◆ RECORD SET ◆
• • • • • • •

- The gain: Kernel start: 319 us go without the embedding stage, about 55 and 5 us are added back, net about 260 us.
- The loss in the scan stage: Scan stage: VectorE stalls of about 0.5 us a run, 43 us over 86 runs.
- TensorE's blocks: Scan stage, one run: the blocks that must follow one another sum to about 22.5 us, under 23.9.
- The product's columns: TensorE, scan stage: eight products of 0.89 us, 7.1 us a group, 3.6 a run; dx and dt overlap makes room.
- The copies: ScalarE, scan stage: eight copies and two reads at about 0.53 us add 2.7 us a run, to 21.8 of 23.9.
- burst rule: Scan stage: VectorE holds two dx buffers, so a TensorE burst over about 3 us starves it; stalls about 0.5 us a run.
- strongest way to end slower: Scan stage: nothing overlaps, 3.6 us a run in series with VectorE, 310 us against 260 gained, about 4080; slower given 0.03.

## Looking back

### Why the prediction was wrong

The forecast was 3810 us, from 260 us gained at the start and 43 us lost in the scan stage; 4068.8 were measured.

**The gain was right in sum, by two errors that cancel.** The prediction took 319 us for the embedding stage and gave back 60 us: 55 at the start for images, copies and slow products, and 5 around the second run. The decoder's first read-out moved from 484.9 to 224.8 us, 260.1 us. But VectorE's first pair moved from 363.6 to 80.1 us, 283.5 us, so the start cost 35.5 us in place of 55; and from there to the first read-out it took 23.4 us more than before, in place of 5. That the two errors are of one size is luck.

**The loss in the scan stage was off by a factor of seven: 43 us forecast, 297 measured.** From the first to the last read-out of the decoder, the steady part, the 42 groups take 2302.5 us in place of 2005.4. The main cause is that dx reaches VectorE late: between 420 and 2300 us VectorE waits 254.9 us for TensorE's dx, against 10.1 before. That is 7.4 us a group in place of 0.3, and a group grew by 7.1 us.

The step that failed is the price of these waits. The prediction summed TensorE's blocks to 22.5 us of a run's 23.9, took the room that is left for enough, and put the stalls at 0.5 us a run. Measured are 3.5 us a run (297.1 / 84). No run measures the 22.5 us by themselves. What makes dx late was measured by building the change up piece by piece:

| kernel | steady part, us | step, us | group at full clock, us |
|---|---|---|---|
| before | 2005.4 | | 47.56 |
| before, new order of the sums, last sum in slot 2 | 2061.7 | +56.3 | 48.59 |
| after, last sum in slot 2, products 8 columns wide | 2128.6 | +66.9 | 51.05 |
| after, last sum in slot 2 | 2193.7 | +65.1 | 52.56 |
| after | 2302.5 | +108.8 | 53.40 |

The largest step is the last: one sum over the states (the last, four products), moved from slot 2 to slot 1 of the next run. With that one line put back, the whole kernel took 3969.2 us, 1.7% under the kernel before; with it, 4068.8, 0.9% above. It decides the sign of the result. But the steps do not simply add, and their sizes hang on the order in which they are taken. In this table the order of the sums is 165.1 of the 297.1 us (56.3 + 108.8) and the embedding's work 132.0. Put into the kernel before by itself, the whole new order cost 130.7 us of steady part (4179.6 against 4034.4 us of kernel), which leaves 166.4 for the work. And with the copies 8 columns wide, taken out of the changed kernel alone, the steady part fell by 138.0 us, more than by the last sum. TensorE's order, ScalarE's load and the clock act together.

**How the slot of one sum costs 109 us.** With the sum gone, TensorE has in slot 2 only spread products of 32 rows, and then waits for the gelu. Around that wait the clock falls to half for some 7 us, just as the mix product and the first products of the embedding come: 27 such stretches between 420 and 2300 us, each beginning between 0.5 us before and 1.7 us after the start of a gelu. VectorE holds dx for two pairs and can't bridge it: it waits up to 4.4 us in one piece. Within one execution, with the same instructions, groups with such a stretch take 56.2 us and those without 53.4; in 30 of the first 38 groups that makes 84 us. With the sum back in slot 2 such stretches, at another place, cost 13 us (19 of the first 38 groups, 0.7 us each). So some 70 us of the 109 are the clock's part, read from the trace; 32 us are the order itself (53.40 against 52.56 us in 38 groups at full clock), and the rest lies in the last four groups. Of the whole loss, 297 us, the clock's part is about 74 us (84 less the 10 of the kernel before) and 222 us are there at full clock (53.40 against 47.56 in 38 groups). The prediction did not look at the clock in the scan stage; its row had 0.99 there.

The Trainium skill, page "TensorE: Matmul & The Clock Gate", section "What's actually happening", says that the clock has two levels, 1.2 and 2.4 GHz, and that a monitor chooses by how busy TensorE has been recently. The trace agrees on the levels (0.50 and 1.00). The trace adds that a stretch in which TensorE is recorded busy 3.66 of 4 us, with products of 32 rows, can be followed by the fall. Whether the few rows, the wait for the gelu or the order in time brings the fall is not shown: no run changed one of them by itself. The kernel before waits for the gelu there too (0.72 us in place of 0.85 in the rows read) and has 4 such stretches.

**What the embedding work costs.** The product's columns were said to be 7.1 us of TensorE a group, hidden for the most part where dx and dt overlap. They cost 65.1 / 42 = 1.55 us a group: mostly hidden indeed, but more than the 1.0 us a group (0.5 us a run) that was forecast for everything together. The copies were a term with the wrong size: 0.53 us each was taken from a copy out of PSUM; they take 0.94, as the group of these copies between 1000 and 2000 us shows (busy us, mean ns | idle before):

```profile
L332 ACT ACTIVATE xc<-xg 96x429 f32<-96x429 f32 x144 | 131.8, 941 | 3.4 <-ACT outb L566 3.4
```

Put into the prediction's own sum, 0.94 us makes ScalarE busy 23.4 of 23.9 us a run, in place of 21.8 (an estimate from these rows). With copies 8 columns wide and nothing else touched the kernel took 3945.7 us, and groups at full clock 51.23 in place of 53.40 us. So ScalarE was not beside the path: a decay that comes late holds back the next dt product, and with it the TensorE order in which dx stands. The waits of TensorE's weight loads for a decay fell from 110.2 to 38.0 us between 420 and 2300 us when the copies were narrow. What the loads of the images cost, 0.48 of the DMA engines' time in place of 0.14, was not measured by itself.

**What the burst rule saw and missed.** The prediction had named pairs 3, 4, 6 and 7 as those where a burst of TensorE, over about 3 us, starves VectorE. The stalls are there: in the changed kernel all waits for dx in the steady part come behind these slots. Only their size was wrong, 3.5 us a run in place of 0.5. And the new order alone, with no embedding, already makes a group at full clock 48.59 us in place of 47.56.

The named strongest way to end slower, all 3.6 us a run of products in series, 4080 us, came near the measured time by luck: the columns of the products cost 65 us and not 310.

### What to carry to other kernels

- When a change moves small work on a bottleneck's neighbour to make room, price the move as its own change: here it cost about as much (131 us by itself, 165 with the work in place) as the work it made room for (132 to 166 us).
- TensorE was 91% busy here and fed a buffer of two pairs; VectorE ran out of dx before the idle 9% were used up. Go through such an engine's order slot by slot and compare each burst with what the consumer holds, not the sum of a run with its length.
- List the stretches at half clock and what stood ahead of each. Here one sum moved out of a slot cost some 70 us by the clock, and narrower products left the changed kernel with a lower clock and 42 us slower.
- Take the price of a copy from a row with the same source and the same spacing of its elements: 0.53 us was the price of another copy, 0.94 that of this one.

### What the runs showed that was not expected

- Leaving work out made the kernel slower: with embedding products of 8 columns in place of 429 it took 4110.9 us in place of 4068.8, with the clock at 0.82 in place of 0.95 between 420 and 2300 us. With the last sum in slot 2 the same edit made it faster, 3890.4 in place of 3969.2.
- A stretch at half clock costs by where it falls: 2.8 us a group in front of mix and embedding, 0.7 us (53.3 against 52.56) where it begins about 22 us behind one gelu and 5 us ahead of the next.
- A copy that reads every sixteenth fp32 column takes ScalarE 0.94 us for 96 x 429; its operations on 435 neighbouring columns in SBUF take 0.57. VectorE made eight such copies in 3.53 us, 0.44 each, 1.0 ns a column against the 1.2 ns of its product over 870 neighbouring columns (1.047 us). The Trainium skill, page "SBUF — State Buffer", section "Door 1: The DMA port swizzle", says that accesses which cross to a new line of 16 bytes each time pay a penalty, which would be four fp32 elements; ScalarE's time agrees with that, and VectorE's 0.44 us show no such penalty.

• • • • • • •

Each line from the one that contains "### What the" to the end of the data should be set down exactly, both ends included.

◆ WRITTEN ANSWER ◆
### What the runs showed that was not expected

- Leaving work out made the kernel slower: with embedding products of 8 columns in place of 429 it took 4110.9 us in place of 4068.8, with the clock at 0.82 in place of 0.95 between 420 and 2300 us. With the last sum in slot 2 the same edit made it faster, 3890.4 in place of 3969.2.
- A stretch at half clock costs by where it falls: 2.8 us a group in front of mix and embedding, 0.7 us (53.3 against 52.56) where it begins about 22 us behind one gelu and 5 us ahead of the next.
- A copy that reads every sixteenth fp32 column takes ScalarE 0.94 us for 96 x 429; its operations on 435 neighbouring columns in SBUF take 0.57. VectorE made eight such copies in 3.53 us, 0.44 each, 1.0 ns a column against the 1.2 ns of its product over 870 neighbouring columns (1.047 us). The Trainium skill, page "SBUF — State Buffer", section "Door 1: The DMA port swizzle", says that accesses which cross to a new line of 16 bytes each time pay a penalty, which would be four fp32 elements; ScalarE's time agrees with that, and VectorE's 0.44 us show no such penalty.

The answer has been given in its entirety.